Figure 2. Circumferential stretch-evoked CMMCs in isolated whole mouse colon devoid of mucosa and submucosal plexus. On the left side of the figure four spontaneous CMMCs occur prior to circumferential stretch applied. Circumferential stretch was applied to the distal colon (see stretch trace) and evoked CMMCs at an increased frequency than the spontaneous frequency. The amplitude of spontaneous and evoked CMMCs in the proximal colon was no different. Upon addition of Hexamethonium (300 μM) stretch-evoked CMMCs were abolished in the proximal colon. During imposed stretches in the presence of hexamethonium a passive increase in tension occurs in the distal colon, but no CMMCs are evoked.
Figure 3. Hematoxylin and Eosin (H and E) stain of control (undissected) (A) colon, and dissected colon (B), with mucosa and submucosal ganglia removed.
Figure 4. Similarities between CMMCs evoked in intact colons compared with those evoked in mucosa and submucosal plexus-free colons.

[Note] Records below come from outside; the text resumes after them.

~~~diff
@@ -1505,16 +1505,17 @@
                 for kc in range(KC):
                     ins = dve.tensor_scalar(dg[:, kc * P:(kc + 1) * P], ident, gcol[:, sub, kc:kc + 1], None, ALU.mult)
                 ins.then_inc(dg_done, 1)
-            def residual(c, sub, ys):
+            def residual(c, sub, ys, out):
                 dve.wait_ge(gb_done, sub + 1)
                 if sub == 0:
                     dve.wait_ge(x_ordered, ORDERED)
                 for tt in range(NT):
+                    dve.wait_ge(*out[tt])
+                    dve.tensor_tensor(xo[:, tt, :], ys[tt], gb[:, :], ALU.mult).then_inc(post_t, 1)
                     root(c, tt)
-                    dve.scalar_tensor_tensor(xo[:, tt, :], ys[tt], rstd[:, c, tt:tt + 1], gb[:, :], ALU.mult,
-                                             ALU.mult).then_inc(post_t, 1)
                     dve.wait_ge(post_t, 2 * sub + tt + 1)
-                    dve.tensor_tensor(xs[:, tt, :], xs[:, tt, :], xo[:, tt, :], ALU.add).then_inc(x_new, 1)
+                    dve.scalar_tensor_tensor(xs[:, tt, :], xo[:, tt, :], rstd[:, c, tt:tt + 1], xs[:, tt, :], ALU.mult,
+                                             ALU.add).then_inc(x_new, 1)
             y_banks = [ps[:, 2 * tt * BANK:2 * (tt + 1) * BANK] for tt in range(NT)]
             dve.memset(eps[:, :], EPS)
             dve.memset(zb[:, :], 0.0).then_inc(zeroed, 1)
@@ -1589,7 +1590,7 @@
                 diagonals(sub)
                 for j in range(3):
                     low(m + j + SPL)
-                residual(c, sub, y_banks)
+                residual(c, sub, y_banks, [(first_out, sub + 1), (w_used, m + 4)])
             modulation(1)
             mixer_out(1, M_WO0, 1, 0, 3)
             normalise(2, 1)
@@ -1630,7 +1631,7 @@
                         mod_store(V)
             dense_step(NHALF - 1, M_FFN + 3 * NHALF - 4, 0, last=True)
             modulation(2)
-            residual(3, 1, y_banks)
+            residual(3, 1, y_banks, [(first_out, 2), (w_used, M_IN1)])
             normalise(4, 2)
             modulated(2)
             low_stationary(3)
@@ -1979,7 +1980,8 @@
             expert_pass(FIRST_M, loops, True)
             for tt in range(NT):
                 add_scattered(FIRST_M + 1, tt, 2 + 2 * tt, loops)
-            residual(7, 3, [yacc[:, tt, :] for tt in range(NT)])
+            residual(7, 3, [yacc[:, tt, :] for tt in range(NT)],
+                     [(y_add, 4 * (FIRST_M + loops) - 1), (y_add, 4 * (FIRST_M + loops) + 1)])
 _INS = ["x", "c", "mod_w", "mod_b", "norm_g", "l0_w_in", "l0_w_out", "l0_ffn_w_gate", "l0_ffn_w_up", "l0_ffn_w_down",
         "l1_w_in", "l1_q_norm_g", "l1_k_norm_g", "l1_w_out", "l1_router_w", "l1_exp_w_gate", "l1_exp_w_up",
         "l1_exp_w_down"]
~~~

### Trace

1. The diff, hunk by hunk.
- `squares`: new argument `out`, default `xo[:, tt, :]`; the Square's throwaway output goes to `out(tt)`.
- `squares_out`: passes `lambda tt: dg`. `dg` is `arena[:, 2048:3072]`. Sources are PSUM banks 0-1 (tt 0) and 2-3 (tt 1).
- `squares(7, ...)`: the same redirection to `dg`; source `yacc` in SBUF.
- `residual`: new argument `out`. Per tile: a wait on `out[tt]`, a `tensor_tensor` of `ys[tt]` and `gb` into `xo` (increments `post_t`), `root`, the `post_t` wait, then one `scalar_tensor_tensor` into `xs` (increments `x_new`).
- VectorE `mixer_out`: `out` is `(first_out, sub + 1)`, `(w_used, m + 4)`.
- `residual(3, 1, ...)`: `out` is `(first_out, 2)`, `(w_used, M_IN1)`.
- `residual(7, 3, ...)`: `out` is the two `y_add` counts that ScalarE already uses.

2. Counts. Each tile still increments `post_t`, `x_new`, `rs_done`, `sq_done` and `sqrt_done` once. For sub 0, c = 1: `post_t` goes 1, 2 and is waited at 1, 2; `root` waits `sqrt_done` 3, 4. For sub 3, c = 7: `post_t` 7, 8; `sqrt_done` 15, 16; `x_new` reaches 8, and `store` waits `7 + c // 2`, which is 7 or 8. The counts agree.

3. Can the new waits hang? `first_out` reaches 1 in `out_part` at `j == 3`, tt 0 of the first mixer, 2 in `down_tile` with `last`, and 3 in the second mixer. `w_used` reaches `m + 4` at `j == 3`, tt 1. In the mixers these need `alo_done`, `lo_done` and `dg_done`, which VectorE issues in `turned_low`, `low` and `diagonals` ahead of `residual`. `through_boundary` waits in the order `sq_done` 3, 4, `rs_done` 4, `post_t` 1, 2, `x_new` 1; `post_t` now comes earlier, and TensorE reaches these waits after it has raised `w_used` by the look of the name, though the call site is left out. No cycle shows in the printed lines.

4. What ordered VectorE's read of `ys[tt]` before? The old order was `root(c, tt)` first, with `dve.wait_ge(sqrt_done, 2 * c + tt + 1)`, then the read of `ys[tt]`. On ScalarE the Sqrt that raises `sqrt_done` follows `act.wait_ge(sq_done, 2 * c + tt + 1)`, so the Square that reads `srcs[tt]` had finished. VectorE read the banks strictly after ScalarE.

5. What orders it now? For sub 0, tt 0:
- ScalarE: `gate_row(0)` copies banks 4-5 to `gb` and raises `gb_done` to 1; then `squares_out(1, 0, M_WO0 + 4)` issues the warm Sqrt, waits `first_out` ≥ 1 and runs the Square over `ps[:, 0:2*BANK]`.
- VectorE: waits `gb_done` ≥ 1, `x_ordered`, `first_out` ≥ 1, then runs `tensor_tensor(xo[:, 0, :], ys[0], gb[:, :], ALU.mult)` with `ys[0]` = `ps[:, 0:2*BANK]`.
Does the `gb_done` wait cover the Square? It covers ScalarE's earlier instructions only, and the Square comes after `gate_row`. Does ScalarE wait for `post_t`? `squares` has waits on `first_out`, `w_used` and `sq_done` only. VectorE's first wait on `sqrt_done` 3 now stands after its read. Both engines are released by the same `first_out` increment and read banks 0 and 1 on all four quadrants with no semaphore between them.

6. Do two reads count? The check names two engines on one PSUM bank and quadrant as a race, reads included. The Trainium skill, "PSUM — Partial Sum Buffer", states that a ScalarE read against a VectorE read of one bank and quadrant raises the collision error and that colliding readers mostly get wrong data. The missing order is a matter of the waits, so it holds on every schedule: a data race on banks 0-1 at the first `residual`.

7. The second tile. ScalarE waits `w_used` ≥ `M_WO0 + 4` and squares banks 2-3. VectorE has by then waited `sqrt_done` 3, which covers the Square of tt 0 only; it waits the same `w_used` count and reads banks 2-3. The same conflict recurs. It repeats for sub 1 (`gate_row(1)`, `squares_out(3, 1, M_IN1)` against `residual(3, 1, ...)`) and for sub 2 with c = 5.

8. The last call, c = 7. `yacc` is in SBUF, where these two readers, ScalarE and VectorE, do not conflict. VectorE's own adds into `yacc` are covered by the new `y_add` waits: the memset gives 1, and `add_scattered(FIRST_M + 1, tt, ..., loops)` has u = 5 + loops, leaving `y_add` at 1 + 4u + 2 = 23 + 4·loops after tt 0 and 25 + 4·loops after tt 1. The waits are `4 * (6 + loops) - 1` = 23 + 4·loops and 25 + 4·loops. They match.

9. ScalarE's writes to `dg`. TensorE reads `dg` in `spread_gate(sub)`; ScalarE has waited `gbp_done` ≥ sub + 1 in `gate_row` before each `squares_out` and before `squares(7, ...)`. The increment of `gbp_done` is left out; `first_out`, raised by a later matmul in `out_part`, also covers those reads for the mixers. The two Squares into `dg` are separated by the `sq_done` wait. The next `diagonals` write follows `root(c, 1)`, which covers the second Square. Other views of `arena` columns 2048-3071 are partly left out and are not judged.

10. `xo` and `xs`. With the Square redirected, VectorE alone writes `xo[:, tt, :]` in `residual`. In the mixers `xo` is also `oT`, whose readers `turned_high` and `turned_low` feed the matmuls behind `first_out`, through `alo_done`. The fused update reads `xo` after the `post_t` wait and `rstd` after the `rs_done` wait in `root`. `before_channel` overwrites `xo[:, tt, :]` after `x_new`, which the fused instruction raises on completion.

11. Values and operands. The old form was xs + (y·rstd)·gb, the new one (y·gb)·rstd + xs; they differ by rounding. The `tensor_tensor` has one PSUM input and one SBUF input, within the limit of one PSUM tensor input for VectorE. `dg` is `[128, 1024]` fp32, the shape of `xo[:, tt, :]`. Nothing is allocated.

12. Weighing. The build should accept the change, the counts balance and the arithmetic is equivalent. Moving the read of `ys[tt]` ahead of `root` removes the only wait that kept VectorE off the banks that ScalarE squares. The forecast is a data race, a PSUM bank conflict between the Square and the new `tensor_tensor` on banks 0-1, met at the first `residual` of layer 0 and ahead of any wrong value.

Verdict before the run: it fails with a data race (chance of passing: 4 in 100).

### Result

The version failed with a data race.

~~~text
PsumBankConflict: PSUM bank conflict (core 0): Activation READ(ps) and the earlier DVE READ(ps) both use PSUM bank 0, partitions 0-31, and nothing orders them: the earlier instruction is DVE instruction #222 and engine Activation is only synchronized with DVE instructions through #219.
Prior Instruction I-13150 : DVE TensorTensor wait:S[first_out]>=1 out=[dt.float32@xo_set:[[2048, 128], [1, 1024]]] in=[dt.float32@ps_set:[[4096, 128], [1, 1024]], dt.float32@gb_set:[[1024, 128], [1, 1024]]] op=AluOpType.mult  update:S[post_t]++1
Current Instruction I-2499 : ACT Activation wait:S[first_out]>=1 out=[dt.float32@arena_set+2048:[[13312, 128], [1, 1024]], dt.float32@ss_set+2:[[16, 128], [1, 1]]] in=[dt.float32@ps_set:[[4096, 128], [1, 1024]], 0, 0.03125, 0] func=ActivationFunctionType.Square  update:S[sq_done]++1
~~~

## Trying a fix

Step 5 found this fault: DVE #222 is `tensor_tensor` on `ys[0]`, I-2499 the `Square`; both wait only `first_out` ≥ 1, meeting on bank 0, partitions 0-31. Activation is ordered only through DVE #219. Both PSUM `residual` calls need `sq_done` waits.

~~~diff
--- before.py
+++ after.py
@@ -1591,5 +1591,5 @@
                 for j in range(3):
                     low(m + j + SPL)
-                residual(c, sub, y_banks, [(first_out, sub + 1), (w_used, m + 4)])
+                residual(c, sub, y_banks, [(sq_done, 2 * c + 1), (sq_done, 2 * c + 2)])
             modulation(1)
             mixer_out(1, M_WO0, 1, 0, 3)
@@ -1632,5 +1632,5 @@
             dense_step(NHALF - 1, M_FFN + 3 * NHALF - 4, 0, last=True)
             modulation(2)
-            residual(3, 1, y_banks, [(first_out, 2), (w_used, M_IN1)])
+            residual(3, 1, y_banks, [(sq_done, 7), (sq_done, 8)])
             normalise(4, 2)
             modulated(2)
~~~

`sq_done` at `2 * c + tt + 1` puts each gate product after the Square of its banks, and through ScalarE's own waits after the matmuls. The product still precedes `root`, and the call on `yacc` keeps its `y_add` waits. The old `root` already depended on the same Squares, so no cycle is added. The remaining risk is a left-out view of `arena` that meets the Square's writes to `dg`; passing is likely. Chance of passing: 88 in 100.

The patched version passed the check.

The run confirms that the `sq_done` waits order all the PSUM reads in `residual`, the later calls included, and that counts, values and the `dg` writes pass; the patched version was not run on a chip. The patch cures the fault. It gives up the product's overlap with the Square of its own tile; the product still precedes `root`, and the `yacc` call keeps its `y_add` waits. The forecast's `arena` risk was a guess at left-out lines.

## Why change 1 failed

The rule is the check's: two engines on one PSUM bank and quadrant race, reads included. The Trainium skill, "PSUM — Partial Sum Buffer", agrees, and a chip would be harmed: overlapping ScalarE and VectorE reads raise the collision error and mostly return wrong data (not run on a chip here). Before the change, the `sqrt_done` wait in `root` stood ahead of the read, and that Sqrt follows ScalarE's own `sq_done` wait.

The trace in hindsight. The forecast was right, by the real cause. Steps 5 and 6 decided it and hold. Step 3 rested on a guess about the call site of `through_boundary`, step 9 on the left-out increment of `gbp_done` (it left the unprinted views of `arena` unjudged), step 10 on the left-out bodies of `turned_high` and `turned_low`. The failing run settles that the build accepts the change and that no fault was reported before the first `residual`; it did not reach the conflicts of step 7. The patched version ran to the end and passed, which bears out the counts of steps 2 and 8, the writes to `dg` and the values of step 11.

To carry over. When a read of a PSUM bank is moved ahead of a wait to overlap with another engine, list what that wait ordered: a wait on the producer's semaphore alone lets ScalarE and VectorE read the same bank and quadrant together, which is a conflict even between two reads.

The area-under-contraction and amplitude of evoked CMMCs was no different between either preparation. Interestingly, the threshold levels of circumferential stretch (in mm) required to evoked CMMCs was actually lower in preparations that had had their mucosa and submucosal plexus removed (N = 5; P < 0.05). White boxes refer to control colon, while black bars refer to mucosa and submucosal plexus-free colons.

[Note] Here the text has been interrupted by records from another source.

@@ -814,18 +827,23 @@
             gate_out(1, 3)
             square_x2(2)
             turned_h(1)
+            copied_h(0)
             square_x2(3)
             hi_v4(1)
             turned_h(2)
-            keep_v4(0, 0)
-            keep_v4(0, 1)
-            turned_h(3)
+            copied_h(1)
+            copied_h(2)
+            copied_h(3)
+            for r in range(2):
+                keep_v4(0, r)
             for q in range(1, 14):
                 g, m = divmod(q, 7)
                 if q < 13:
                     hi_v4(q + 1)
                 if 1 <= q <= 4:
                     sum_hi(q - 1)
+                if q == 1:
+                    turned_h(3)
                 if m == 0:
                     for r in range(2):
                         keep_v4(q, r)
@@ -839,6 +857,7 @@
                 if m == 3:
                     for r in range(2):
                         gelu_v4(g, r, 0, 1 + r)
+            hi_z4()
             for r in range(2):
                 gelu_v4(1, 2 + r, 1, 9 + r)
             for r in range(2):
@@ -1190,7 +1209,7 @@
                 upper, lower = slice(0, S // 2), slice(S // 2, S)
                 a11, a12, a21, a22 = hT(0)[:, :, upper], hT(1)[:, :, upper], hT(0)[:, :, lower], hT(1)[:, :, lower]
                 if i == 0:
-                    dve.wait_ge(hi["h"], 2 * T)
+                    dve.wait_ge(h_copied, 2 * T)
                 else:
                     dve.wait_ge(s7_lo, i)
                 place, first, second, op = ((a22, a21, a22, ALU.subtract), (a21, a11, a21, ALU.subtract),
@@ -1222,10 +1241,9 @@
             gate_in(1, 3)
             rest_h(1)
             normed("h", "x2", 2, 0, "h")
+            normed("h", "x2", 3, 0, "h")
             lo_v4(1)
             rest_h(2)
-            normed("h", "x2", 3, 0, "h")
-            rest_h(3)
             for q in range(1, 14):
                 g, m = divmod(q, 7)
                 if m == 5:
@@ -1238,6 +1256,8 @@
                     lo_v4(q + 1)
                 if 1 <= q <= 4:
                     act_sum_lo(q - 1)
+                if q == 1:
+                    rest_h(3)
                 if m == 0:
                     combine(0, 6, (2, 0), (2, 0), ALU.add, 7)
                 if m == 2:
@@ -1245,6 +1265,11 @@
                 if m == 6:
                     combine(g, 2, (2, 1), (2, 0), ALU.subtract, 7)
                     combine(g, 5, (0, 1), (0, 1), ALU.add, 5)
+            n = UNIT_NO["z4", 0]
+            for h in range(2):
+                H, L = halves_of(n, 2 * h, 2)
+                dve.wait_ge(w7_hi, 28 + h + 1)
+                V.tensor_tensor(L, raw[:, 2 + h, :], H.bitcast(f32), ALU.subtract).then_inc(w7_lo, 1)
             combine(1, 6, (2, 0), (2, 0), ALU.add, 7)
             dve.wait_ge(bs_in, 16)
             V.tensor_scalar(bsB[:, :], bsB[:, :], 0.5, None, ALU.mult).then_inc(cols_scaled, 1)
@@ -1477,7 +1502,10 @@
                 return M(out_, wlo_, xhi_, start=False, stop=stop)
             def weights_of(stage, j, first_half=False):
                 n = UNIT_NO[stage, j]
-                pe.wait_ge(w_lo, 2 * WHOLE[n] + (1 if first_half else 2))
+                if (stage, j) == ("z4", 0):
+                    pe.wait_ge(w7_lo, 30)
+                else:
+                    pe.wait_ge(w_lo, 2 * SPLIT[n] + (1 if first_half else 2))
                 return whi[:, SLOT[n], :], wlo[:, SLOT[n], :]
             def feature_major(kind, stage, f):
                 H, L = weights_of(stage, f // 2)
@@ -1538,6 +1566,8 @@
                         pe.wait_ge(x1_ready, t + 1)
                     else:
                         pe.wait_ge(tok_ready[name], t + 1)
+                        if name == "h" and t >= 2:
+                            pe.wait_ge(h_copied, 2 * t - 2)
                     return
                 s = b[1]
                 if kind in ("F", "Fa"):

In intact preparations, when graded increases in circumferential stretch (of 30% beyond resting slack width) were applied to the distal colon, at a controlled rate of 100 μm/s, a CMMC was evoked in the distal colon that propagated to the proximal colon (Figure 2). When the identical rate of circumferential stretch was applied to the same region of colon in mucosa and submucosal plexus-free preparations, the stretch threshold required to evoke a CMMC actually decreased by 23%, since the stretch threshold length in control preparations was 2.2 ± 0.1 mm (N = 5), but was 1.7 ± 0.1 mm (N = 5) in mucosa and submucosal plexus-free preparations (Figure 5; N = 5, P < 0.01). There was no significant difference in the area-under-contraction of evoked CMMCs in intact preparations compared with stretch-evoked CMMCs in mucosa and submucosal plexus-free preparations (Figures 4 and 5; N = 5). Hexamethonium (200 μM) was used to test the role of nicotinic transmission in spontaneous and evoked CMMCs. Hexamethonium always abolished spontaneous CMMCs (N = 5; Figure 2) and stretch-evoked CMMCs in intact preparations (N = 5; Figure 6), or preparations with their mucosa and submucosal plexus removed (Figure 7).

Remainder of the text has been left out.